Published in final edited form as:
PMCID: PMC2703440
NIHMSID: NIHMS70756

Effect of Invariant Chain on Major Histocompatibility Complex Class I Molecule Expression and Stability on Human Breast Tumor Cell Lines

Xuede Lin
Eppley Institute for Research in Cancer and Allied Diseases, University of Nebraska Medical Center, Omaha, Nebraska USA
Dept. of Chemotherapy, The First Affiliated Hospital of Fujian Medical University, Fuzhou, Fujian Province, People's Republic of China
Xiaojian Wang, Haley L. Capek, and Laura C. Simone
Eppley Institute for Research in Cancer and Allied Diseases, University of Nebraska Medical Center, Omaha, Nebraska USA
Amit Tuli
Eppley Institute for Research in Cancer and Allied Diseases, University of Nebraska Medical Center, Omaha, Nebraska USA
Department of Biochemistry and Molecular Biology, University of Nebraska Medical Center, Omaha, Nebraska USA
Chantey R. Morris
Eppley Institute for Research in Cancer and Allied Diseases, University of Nebraska Medical Center, Omaha, Nebraska USA
Adrian J. Reber
Dept. of Population Health, University of Georgia, Athens, Georgia USA

Abstract

Invariant chain (Ii) binds to the human leukocyte antigen (HLA) class II molecule and assists it in the process of peptide acquisition. In addition, Ii binds to the HLA class I molecule, although there has been little study of its effects on the HLA class I molecule. In addition to its normal expression on antigen-presenting cells, Ii expression is up regulated in a variety of tumors. By flow cytometric analysis, we found that expression of Ii resulted in an increase in the number of cell surface HLA class I molecules and in the proportion of unstable HLA class I molecules at the surface of breast tumor cell lines. These data suggest that the expression of Ii by tumor cells may quantitatively and qualitatively alter the presentation of antigens on those cells.

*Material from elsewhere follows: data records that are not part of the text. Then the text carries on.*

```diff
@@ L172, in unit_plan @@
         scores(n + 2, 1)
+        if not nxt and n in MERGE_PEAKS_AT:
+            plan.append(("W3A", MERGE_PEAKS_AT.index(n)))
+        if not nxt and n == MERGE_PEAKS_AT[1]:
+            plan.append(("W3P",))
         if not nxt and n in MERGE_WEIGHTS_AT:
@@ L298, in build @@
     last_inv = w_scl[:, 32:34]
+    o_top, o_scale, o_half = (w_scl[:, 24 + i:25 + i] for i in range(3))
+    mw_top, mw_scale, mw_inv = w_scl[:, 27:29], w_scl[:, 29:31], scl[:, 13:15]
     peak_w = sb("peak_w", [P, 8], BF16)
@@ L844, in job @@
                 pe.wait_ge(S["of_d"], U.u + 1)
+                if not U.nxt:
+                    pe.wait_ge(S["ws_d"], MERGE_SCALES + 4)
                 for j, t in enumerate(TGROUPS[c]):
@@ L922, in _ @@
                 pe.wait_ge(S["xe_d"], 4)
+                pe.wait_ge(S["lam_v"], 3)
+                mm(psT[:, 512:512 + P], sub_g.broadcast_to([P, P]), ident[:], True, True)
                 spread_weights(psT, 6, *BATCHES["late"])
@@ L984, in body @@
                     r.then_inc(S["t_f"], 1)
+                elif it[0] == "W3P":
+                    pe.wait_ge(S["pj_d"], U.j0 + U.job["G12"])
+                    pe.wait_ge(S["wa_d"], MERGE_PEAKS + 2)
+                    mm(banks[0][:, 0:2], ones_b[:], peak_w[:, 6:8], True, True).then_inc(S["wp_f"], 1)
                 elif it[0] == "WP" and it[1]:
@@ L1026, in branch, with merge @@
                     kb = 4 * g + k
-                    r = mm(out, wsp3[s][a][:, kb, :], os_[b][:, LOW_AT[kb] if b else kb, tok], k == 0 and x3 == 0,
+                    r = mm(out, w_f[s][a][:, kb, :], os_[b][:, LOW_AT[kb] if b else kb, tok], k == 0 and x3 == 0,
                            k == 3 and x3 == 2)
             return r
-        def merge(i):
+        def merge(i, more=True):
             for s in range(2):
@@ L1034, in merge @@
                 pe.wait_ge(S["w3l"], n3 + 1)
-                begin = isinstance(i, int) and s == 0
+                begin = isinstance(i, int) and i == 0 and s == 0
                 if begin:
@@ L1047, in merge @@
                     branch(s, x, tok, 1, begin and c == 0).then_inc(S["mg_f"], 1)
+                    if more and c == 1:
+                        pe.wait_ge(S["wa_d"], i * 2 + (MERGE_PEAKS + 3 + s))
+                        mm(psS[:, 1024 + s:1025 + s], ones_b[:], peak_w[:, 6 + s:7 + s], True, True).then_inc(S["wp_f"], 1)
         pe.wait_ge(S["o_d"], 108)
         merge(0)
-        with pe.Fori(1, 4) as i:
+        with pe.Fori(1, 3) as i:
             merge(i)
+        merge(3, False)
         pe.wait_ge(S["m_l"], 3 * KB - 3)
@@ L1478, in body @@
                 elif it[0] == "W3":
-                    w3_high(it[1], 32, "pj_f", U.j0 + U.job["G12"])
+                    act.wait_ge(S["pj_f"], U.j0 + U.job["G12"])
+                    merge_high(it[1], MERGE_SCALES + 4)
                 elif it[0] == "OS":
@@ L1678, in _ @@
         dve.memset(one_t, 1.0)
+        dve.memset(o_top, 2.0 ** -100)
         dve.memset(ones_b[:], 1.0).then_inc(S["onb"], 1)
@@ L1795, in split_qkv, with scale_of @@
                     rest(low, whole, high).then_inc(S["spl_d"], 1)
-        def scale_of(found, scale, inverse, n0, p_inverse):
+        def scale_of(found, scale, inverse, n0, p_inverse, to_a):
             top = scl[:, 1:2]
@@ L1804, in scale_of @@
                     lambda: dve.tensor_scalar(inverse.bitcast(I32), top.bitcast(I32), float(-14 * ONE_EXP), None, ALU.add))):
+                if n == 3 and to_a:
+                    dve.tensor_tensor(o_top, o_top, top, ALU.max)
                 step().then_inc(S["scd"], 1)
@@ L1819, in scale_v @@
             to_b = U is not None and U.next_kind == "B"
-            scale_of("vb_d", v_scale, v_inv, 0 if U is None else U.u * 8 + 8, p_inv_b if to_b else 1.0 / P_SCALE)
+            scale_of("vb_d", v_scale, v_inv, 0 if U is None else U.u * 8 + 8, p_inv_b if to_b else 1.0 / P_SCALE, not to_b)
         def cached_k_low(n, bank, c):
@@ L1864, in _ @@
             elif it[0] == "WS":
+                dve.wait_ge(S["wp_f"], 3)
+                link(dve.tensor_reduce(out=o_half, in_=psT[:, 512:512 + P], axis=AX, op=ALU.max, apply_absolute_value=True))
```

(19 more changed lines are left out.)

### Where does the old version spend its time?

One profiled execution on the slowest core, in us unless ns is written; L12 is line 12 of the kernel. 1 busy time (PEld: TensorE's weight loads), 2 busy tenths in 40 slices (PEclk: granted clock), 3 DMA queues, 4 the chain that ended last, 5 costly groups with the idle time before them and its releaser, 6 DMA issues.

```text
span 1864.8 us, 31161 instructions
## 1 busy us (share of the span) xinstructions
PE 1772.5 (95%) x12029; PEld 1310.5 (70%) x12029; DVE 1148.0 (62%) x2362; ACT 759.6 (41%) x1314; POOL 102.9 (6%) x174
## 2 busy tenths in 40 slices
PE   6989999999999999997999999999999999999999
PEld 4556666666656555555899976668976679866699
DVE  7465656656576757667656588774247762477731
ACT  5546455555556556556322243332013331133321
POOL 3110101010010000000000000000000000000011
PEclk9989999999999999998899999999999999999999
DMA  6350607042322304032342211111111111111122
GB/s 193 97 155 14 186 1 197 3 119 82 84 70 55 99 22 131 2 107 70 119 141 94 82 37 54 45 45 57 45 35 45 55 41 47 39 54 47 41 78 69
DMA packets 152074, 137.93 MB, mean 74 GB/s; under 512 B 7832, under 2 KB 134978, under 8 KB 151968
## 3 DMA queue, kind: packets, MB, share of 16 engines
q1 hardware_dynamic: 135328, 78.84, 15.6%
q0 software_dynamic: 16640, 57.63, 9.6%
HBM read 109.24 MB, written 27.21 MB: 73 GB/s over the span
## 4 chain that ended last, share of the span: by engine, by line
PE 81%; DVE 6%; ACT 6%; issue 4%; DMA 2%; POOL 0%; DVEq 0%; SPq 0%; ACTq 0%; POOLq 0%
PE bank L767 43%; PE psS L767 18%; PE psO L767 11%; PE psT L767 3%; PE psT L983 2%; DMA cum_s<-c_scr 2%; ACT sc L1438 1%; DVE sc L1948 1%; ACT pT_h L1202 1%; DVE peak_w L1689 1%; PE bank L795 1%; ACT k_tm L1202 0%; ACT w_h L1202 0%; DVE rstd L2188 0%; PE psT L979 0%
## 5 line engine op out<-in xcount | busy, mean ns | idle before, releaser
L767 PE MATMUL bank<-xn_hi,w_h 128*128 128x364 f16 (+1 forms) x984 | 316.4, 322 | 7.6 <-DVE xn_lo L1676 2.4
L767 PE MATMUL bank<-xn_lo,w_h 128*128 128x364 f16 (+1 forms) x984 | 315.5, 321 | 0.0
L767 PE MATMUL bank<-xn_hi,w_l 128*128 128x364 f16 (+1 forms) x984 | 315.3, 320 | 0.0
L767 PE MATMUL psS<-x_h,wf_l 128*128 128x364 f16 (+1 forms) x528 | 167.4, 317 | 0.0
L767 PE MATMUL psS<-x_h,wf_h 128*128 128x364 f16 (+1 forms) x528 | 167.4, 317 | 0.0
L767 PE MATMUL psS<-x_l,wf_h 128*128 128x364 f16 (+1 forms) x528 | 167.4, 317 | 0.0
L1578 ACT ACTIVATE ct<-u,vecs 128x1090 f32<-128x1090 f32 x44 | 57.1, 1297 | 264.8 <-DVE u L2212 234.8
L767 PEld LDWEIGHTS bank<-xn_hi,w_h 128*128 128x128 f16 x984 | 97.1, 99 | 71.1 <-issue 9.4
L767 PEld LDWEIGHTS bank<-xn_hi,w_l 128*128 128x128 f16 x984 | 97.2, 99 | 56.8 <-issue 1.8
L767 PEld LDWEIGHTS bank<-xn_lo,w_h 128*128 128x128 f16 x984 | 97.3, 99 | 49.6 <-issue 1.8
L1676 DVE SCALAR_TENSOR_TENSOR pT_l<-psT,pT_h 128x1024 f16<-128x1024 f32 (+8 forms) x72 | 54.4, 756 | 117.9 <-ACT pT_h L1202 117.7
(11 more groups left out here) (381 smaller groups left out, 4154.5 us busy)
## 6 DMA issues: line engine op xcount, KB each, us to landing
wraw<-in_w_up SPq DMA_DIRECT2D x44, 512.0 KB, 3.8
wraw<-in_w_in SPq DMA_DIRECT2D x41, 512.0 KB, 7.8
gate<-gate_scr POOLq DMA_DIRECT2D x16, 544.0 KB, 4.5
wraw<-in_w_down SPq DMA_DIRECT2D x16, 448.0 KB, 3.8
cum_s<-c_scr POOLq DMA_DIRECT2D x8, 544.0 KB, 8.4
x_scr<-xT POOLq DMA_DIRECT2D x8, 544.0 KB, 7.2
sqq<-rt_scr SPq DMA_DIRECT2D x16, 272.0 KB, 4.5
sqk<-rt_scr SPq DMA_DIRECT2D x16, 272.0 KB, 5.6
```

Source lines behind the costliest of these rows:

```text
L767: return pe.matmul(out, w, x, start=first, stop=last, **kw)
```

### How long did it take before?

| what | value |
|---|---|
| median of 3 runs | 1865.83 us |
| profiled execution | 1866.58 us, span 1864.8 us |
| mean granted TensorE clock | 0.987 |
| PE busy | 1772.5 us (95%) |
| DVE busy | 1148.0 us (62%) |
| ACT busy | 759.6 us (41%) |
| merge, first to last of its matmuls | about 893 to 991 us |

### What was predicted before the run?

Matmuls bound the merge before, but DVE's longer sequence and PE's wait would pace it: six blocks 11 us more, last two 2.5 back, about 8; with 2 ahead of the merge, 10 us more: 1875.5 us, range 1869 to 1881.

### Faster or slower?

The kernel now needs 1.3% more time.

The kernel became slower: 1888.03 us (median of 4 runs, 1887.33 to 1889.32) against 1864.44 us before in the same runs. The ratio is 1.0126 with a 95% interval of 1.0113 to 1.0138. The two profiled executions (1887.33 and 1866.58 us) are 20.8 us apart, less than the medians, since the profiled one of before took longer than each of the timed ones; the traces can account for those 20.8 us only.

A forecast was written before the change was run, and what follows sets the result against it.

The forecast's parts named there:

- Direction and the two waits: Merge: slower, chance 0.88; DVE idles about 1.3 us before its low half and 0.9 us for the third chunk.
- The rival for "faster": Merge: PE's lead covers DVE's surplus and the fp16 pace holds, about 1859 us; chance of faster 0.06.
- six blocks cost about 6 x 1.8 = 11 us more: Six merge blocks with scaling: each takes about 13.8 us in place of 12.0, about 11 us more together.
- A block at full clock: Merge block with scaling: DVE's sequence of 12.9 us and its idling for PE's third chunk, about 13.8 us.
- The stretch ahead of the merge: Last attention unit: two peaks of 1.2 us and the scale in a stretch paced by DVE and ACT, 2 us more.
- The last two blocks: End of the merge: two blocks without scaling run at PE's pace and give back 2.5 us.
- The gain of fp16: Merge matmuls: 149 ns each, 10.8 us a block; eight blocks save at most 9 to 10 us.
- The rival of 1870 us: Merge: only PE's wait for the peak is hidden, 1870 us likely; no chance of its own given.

Keywords: antigen presentation, breast cancer, antigens/peptides/epitopes, invariant chain, MHC class I molecule

Introduction

Ii is a transmembrane glycoprotein that participates in the assembly of MHC class II molecule-peptide complexes in antigen-presenting cells [7]. In addition to its constitutive expression in antigen-presenting cells, Ii expression is up regulated in tumors arising from several different tissues. For example, in an evaluation of colorectal carcinomas, Ii was found in 81.9% of the tumors [18]. Furthermore, in one study Ii was identified in a majority of cases (53 of 60) of renal cell cancer by immunohistochemistry [29], and a separate study reported its detection in renal cell tumors by both microarray analysis and immunohistochemistry [40]. Several breast tumor cell lines have also been noted to express Ii [2]. Heightened lymphocytic infiltration was observed in vivo in breast and renal cell carcinomas that expressed Ii [15, 29]. Ii expression in tumors is not always linked to the co-expression of MHC class II molecules, as it is frequently expressed even in the absence of the MHC class II molecule [13,15,17,18].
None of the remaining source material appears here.